Alboroto y motín de los indios de México
Roberto Culebro
Como el de Carlos II, el cuerpo político de la Nueva España del siglo XVII era deforme,
inútil y medio imbécil. ¿De qué otra manera se explica, leyendo Alboroto y motín de los
indios de México, que una panda de ídems ahogados de pulque hasta las pestañas lograra
quemar, con la sola ayuda de sus vicios, el palacio virreinal y el ayuntamiento? Aquí hay
o indios muy cabrones o gachupines muy ineptos. O ambos, si tenemos en cuenta que los
indios eran emisarios del diablo y los gachupines venían de una España gobernada por un
friqui de barraca.
A esto se resume todo. Porque si una cosa queda clara tras leer la larga (y
tendenciosa) misiva de don Carlos S&G, además de que la condición intrínseca del
mexicano es la peste bíblica, sería que al final de toda desgracia se encuentra nuestra
repetida incapacidad para lidiar con ella, la imagen de un gobierno completamente
superado por una realidad que se niega sistemáticamente a reconocer y que surge como
un estacazo en la frente sólo para ser considerada una simple borrachera de domingo.
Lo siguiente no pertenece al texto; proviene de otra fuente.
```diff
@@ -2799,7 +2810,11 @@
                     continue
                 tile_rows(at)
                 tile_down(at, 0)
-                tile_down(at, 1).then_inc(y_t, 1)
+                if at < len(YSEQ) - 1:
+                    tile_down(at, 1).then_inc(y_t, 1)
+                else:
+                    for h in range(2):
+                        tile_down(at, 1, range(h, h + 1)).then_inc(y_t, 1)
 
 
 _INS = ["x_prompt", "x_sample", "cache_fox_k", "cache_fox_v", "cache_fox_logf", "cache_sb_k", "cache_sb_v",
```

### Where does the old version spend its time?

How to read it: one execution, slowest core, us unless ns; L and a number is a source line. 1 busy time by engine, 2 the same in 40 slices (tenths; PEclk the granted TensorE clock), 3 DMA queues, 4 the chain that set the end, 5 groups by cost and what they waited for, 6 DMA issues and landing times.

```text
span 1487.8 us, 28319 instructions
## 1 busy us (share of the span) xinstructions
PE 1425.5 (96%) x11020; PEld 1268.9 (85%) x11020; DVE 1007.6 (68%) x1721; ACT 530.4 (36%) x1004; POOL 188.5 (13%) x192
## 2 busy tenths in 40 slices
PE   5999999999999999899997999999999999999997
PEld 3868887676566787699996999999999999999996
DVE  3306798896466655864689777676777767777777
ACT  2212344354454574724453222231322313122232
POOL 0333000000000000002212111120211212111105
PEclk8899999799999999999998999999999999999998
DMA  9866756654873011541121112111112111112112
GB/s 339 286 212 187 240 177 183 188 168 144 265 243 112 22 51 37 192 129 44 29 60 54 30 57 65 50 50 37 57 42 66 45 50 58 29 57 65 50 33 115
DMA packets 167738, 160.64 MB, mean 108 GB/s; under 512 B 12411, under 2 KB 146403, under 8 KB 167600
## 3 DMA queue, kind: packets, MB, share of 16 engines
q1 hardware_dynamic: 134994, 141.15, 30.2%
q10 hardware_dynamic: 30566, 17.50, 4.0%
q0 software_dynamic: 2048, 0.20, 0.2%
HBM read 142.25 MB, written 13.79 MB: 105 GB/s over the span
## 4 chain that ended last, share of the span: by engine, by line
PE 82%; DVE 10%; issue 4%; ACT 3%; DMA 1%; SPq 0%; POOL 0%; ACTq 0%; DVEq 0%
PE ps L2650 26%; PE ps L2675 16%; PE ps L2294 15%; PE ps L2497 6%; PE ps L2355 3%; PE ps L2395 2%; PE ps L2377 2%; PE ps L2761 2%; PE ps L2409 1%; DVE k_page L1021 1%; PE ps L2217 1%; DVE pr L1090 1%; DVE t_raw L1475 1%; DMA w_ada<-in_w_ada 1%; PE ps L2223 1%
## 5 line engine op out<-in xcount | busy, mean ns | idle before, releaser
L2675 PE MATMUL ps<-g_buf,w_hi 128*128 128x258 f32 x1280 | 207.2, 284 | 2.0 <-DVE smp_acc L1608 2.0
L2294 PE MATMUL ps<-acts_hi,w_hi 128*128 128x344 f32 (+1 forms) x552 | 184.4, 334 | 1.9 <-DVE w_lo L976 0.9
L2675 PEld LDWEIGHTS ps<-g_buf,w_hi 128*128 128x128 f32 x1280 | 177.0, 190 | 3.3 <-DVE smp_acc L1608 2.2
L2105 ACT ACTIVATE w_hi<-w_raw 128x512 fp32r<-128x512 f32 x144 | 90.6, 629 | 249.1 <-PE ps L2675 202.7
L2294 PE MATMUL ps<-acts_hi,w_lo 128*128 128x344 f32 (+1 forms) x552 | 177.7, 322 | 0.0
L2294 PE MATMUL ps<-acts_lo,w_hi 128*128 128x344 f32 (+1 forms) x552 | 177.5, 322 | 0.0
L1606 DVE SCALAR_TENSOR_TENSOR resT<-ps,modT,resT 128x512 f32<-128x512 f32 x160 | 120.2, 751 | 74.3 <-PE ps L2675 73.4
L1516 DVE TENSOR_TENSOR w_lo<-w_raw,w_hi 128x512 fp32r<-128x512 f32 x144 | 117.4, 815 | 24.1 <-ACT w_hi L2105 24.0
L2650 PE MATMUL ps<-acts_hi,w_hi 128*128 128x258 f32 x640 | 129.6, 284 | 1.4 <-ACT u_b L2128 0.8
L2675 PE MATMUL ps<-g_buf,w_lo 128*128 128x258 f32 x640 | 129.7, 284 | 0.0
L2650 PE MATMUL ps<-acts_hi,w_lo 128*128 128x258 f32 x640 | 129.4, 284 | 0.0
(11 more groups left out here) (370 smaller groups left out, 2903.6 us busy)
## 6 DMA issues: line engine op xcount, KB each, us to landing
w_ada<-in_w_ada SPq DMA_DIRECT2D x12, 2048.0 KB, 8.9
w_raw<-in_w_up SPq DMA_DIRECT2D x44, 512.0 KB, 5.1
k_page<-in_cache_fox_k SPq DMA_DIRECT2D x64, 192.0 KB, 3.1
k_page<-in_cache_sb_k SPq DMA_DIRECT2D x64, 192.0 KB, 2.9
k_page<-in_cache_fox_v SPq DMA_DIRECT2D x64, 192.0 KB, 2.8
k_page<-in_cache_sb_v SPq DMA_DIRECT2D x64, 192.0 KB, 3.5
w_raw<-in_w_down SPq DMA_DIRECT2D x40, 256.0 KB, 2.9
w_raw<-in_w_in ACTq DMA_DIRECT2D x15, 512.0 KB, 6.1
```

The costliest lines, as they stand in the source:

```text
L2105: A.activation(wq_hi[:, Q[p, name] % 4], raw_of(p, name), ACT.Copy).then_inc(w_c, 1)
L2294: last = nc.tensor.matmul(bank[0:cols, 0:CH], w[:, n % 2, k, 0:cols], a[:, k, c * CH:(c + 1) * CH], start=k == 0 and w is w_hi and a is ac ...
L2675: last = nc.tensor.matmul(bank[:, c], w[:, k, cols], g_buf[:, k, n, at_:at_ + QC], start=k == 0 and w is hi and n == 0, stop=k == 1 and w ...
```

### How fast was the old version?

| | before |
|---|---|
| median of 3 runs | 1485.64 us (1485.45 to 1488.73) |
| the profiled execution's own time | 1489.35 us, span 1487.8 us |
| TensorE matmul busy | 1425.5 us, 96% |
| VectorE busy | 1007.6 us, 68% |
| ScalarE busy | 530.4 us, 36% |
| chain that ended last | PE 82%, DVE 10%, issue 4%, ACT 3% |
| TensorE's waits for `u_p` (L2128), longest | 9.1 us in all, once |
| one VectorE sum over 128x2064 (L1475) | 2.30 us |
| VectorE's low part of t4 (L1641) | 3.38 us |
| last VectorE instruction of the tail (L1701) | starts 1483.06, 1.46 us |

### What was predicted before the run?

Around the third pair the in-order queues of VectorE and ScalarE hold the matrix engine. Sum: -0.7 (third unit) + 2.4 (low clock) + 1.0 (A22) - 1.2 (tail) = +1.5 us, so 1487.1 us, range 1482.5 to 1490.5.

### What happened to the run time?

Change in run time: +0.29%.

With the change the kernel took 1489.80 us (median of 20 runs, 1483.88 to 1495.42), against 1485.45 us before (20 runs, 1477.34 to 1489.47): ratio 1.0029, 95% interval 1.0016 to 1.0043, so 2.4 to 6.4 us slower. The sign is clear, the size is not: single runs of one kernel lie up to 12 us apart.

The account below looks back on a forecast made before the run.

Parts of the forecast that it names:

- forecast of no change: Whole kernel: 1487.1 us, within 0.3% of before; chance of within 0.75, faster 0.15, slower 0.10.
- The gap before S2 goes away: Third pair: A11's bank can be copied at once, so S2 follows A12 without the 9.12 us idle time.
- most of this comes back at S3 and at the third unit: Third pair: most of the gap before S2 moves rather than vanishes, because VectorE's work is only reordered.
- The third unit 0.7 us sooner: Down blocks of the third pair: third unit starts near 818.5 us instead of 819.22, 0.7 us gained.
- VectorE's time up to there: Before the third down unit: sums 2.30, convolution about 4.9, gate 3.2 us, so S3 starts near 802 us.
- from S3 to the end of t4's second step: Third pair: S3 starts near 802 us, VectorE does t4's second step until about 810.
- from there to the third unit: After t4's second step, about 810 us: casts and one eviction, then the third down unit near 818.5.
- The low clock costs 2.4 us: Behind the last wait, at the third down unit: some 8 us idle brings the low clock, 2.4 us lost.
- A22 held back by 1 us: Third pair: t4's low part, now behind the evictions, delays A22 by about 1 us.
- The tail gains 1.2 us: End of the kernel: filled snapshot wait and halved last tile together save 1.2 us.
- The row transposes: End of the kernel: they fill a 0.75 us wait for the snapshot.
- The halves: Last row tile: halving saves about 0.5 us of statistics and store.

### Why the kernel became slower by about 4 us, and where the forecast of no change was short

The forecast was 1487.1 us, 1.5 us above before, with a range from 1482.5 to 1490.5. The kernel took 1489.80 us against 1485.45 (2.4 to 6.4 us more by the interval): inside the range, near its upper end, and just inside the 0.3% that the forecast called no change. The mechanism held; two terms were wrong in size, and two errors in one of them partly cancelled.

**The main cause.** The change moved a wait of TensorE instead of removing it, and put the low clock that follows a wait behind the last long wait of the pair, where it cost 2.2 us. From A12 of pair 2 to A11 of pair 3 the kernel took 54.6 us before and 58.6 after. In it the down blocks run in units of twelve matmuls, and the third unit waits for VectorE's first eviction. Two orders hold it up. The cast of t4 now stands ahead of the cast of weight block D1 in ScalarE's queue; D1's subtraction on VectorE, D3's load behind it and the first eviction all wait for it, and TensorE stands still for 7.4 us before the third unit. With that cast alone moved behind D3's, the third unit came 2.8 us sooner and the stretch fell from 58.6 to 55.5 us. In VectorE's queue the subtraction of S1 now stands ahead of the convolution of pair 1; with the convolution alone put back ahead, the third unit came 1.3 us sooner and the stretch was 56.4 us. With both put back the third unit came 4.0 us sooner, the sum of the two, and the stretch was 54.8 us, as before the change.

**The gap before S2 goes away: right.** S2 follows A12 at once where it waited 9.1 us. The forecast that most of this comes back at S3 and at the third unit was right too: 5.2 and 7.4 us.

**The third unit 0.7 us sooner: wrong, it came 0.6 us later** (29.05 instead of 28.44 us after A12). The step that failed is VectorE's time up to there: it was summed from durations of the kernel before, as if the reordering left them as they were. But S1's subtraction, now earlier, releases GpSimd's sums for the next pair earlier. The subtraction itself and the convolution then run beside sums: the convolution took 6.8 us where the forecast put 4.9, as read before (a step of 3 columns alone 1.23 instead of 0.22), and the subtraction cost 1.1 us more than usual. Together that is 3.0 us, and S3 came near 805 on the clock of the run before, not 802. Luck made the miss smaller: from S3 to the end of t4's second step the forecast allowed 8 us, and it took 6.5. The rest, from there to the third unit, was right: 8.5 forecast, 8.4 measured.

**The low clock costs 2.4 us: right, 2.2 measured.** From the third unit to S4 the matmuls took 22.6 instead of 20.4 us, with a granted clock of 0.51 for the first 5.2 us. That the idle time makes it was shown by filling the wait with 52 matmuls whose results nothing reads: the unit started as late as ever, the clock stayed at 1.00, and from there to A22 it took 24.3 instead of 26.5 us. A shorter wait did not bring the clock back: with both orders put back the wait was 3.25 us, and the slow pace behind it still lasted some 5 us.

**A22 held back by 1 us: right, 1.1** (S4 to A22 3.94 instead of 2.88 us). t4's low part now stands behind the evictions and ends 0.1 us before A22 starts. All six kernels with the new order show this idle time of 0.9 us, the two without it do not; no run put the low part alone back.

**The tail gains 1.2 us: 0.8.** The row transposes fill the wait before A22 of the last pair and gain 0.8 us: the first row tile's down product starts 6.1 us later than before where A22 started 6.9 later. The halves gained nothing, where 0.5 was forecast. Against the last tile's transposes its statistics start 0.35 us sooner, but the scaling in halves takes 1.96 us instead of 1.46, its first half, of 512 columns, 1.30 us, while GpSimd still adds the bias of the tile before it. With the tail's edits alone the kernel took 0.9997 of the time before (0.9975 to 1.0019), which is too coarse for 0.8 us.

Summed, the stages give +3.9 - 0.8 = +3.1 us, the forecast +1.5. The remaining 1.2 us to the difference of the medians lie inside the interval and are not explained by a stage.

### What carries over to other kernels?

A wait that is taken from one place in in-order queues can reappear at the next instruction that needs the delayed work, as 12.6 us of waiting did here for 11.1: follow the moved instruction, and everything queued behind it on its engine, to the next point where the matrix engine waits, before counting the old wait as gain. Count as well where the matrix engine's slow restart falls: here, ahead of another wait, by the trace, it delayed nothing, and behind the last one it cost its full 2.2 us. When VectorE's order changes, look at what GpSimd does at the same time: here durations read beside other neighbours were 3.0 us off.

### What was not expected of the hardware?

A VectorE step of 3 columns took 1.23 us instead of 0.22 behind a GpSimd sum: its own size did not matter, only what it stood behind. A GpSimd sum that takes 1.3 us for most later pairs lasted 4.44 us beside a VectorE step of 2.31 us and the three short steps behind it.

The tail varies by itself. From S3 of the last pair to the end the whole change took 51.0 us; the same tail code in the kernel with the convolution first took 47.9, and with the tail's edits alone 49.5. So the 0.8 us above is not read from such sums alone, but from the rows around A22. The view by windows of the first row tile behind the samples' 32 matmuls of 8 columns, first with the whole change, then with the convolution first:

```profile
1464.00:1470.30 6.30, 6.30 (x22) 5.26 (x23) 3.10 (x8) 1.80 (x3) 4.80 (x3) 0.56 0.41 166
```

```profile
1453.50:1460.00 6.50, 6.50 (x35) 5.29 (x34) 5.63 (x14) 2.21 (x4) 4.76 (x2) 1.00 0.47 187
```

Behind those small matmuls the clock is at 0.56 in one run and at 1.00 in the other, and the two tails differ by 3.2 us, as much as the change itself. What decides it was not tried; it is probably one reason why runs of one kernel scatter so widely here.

Políticamente, la visión de la carta es detestable, un alegato que busca probar que
la sublevación de 1692 fue injustificada y que la eficacia del gobierno fue siempre
irreprochable. Sin embargo, el mundo que narra es menos interesante para nosotros que el
vidrio verde a través del cual está descrito, ese tono adulador, servil y condescendiente
hasta la nausea. Y es que don Carlos no es menos monstruoso que el reino en el que vive.
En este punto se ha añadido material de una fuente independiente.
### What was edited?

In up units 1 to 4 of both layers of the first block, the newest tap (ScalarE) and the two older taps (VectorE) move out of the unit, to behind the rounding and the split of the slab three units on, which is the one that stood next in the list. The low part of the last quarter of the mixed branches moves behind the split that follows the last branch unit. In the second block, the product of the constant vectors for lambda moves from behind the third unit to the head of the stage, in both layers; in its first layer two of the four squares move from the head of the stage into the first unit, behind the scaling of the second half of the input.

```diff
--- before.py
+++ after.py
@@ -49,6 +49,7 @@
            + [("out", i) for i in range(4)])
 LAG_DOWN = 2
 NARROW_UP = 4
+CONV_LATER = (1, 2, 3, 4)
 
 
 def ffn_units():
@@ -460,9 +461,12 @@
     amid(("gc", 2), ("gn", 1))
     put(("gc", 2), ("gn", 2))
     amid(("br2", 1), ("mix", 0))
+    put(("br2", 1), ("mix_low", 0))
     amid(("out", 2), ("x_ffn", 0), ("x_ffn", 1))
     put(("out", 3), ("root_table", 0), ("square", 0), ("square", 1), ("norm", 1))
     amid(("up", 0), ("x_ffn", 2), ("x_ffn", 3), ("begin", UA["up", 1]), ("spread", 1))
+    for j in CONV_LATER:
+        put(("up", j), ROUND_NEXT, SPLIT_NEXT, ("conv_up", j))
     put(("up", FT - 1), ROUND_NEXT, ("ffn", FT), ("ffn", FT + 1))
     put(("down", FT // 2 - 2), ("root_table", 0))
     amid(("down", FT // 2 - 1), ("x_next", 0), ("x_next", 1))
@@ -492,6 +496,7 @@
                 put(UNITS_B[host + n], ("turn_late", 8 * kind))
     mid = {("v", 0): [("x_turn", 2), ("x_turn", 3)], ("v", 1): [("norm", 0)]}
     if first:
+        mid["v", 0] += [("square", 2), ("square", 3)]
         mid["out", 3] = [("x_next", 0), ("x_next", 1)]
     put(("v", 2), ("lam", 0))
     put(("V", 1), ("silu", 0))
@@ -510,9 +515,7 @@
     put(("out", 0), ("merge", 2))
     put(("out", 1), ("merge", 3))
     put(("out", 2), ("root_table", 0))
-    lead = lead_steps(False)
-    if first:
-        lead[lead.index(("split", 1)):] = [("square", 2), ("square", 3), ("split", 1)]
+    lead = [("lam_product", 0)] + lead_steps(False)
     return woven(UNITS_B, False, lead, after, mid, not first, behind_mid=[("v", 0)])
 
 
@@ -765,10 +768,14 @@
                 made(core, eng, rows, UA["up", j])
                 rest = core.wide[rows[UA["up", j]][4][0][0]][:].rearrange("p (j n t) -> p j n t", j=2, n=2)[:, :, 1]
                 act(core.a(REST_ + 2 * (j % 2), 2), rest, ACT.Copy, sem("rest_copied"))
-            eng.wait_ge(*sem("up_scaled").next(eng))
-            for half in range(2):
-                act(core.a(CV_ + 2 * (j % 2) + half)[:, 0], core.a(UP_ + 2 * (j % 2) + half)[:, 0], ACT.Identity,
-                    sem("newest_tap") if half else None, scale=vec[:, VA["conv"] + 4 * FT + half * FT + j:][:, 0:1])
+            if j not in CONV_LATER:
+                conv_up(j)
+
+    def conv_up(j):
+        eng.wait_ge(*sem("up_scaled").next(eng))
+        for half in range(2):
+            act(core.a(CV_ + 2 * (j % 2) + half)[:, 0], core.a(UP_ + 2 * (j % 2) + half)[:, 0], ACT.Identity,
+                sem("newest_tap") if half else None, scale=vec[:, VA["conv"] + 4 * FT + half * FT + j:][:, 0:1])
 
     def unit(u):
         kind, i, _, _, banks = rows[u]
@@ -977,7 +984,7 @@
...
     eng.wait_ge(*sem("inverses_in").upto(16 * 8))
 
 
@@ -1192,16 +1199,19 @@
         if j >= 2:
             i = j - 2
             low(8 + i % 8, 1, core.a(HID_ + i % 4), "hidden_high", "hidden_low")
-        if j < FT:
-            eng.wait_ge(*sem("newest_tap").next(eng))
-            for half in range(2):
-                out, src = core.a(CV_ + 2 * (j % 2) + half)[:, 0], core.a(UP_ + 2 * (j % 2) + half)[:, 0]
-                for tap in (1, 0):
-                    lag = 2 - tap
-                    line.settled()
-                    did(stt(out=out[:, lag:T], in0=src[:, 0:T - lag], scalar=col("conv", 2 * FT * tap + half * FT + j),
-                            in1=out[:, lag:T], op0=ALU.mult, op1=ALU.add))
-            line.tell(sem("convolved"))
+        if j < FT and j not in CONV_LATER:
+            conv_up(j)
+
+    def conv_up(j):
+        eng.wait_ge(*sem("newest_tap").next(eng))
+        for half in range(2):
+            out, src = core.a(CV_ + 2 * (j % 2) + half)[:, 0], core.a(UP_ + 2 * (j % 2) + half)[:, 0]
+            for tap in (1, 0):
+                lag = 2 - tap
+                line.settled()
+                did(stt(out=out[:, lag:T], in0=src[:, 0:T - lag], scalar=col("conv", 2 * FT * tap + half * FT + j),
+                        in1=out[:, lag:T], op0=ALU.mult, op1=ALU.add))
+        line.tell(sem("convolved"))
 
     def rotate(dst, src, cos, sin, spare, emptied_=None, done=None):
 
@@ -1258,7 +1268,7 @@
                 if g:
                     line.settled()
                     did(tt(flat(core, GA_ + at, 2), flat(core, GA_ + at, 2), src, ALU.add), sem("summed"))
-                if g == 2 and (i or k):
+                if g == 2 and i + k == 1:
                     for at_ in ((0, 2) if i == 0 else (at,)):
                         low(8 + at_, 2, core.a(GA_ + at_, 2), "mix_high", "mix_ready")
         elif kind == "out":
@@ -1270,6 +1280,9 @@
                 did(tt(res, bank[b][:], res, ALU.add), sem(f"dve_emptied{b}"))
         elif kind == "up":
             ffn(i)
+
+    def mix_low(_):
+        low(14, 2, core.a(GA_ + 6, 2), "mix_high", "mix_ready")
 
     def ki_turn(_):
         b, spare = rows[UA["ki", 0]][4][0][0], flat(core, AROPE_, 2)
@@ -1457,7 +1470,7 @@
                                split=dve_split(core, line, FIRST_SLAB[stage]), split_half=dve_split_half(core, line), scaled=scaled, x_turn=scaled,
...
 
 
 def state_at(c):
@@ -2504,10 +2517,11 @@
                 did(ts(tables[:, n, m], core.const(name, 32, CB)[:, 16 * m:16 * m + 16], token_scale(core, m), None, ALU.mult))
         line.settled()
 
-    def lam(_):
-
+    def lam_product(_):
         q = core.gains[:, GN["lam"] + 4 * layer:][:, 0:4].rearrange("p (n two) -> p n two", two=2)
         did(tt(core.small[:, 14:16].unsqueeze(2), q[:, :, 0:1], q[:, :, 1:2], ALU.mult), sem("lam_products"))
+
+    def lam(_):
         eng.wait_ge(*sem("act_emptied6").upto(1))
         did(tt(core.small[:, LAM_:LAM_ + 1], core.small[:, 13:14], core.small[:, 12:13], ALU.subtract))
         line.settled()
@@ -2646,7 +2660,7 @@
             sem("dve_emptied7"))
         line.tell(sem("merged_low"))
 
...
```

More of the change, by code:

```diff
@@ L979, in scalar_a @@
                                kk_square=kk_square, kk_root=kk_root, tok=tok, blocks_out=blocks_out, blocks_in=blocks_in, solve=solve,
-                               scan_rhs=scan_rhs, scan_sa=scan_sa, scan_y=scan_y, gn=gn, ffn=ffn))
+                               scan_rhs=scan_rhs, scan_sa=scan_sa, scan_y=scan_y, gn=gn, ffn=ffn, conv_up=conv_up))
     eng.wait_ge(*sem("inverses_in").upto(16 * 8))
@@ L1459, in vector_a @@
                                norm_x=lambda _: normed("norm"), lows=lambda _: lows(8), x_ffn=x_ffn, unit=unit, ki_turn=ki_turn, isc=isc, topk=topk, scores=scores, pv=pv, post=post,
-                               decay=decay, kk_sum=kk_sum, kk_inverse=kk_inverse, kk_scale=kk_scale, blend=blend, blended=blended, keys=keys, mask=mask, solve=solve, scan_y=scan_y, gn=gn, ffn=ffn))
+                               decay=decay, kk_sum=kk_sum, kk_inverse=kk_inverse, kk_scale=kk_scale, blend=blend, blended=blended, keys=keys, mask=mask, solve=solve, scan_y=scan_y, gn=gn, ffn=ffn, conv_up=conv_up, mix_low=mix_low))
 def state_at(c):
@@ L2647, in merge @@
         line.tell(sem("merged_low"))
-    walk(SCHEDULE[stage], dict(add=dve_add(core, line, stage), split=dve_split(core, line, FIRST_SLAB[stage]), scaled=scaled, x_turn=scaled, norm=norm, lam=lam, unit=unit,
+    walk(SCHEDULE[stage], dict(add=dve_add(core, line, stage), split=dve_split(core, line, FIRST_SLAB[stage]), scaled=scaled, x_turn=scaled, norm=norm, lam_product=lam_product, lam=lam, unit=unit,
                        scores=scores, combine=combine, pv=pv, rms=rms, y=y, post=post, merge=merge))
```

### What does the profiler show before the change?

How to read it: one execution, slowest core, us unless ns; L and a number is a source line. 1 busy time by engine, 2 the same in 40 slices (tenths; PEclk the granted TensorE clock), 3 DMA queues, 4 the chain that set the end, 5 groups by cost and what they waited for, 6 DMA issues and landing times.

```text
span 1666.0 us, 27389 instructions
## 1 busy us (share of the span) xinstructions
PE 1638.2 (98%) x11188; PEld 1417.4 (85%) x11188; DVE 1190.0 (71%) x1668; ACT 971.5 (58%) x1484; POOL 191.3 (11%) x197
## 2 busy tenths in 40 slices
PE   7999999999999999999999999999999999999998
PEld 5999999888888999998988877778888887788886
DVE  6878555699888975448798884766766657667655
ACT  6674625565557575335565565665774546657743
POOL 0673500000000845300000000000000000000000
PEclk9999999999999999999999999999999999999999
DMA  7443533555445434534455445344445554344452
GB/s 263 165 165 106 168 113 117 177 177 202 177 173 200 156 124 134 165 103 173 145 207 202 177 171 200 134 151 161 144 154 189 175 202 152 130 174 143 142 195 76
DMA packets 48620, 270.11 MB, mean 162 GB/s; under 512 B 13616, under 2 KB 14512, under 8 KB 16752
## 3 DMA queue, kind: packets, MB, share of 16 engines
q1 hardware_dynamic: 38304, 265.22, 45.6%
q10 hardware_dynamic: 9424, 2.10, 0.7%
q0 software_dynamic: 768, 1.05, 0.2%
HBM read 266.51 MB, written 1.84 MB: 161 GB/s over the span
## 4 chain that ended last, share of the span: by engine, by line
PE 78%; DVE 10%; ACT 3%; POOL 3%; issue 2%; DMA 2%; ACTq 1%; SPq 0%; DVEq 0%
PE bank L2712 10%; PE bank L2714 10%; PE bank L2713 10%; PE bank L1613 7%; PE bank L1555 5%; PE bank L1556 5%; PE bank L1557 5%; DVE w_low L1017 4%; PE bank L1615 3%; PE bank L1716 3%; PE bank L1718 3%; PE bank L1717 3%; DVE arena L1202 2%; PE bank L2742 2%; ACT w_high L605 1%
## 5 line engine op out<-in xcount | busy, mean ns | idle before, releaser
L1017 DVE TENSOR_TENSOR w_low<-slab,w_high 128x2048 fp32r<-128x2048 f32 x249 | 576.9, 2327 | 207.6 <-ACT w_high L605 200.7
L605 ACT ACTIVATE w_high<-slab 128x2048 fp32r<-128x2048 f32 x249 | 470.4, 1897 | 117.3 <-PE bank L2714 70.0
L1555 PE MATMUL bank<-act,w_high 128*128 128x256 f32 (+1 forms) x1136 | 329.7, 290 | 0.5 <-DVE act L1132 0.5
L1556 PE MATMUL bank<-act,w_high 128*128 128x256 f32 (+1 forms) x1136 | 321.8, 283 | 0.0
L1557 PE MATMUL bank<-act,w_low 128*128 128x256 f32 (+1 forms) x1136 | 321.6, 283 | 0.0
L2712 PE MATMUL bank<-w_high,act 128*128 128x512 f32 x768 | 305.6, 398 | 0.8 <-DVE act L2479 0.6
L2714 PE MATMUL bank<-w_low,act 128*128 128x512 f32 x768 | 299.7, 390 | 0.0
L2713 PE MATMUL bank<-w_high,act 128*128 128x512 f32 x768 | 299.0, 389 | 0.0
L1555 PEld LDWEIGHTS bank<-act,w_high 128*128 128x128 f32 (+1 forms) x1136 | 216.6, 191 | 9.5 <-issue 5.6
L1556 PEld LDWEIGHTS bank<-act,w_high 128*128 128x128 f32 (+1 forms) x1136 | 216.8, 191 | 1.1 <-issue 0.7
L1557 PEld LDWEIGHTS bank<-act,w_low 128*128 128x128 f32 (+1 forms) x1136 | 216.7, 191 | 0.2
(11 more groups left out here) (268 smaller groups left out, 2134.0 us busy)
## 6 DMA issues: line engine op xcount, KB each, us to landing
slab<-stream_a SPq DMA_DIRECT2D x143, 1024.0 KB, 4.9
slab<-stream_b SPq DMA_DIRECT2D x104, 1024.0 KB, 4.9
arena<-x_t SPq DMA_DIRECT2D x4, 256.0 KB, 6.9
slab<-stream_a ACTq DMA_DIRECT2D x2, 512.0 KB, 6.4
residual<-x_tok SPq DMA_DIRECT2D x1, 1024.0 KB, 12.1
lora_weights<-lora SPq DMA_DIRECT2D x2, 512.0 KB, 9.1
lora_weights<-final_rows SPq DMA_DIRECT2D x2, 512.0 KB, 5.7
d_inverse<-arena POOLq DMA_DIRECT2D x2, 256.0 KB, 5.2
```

Más papista que el papa, la figura de Sigüenza y Góngora es la del criollo por
antonomasia, una consciencia cuyo drama radica en saberse suspendido en medio de dos
frentes. Uno, el peninsular, civilizado, al que con desesperación aspira; otro, el
americano, ese pedazo de tierra sumido todavía en la barbarie en el que, para bien o para
mal, le tocó nacer; una identidad a la que no es para nada indiferente pero que contempla
con recelo.
Para quien está al tanto del trabajo de S&G en cuanto a su rescate del arte y los
mitos prehispánicos, esta carta desconcierta. O no lo hace, a la luz de lo que vendría
después: esa paradoja que es el pensamiento americano. Al igual que Vasconcelos,
parecería que para este erudito mexicano los únicos indios honorables son los indios
muertos. Sólo de ellos puede estar uno orgulloso, pues su figura ya domesticada no
interfiere con la presunción de habitar un rincón, lejano si se quiere, de occidente.
Más que un texto descriptivo, la narración de Sigüenza y Góngora es un
distanciamiento, el intento por alejarse de ese otro que lo constituye; un atisbo de la
violencia que subyace en una sociedad parida en el conflicto y que horroriza al astrólogo.
Es, también, una constante lucha por hacer desaparecer esa fracción sojuzgada que lo
compone, por desafanarse de ese ninguneo al que se siente invariablemente proscrito y
que dispone ese “vivir otro mundo dentro de otro mundo” del que habla Bolívar
Echeverría. Las contradicciones de un señorito acomplejado, a fin de cuentas.
Y sobre esa piedra está construida nuestra iglesia.